Former President Bill Clinton provided a stark warning to his fellow Democrats about the consequences of failing to take the lead on issues of debt and deficit.

“The Democrats are going to have to be willing to give up maybe some short-term political gain by whipping up fears on some of these things if it's a reasonable Social Security proposal or a reasonable Medicare proposal,” Clinton said at a bipartisan debt forum in Washington. “We have to deal with these things. You cannot have healthcare devour the economy.”

Clinton also downplayed administration warnings that the current impasse over raising the government’s maxed-out $14.3 trillion credit limit.

His message, made more explicit in a caught-on-camera exchange with Rep. Paul Ryan recorded by ABC, was that Democrats shouldn’t let their Tuesday victory in a three-way race in a Republican-heavy House district in Western New York go to their heads.
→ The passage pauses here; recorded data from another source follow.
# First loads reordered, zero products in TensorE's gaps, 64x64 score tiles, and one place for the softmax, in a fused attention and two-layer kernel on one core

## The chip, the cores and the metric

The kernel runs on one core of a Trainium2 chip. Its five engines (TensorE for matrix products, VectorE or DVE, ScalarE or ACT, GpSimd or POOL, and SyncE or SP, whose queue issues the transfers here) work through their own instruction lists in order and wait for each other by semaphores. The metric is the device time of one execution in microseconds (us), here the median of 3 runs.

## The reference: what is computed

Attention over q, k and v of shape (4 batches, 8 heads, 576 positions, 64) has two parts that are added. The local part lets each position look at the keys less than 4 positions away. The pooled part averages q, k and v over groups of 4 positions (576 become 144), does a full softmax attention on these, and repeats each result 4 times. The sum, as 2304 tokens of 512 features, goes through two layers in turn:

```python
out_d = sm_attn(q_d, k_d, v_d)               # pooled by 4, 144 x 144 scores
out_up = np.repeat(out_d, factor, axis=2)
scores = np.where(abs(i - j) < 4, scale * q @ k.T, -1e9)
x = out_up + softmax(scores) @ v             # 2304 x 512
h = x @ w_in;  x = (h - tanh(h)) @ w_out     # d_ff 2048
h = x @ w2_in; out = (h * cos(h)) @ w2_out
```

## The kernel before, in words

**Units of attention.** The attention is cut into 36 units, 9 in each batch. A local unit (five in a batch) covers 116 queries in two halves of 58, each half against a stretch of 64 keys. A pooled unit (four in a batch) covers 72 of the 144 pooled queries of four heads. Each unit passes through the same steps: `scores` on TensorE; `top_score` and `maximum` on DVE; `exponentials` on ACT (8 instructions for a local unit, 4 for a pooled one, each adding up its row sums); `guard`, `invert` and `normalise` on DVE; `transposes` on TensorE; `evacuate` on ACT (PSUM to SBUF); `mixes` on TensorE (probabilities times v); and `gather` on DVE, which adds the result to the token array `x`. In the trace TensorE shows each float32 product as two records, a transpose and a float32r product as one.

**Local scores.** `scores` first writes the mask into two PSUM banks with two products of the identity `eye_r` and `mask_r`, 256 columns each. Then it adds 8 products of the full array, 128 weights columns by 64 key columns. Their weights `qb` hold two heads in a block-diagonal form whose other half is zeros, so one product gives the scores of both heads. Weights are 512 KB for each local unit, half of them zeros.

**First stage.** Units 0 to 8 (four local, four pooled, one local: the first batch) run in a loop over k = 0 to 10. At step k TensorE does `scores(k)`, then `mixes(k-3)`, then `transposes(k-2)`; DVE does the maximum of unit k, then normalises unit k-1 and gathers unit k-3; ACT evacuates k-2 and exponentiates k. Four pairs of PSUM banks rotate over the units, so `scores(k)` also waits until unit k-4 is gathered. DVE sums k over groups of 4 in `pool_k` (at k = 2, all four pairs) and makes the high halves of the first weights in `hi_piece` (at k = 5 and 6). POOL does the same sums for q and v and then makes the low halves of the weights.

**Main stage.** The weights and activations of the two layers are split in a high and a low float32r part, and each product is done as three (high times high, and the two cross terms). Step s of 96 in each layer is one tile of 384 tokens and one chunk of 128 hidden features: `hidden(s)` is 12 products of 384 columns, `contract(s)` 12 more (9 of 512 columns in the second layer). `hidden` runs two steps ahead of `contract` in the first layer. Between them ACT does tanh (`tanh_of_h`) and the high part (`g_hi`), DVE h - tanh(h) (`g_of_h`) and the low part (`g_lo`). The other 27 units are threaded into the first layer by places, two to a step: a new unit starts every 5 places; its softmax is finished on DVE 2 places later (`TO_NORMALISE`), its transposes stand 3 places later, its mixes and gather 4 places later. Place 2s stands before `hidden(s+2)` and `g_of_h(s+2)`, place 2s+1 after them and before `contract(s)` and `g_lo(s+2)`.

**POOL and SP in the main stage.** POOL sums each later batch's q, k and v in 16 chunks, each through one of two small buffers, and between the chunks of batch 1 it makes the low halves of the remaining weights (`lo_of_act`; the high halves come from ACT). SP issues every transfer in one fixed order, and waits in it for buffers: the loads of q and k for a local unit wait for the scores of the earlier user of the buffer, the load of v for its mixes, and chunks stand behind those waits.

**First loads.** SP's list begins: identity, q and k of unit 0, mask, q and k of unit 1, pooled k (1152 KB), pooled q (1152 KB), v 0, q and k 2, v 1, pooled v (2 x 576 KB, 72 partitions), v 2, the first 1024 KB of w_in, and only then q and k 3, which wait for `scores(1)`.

Democrats have been crowing non-stop about the win and, as Vice President Joe Biden told supporters that night in New Hampshire, bashing Ryan’s budget proposal and his overhaul of Medicare is the primary path to Democratic success in 2012 (along with taking lavish credit for the mission that killed Usama bin Laden).

Neither had the Big Dog’s message seeped in at the Democratically controlled Senate by Wednesday evening. Senate Democrats forced Republicans into an explicitly political vote on Ryan’s budget plan. The result was a bit of a surprise. Rather than jumping away from the plan, Senate GOP mostly embraced the plan, with only five members voting against it.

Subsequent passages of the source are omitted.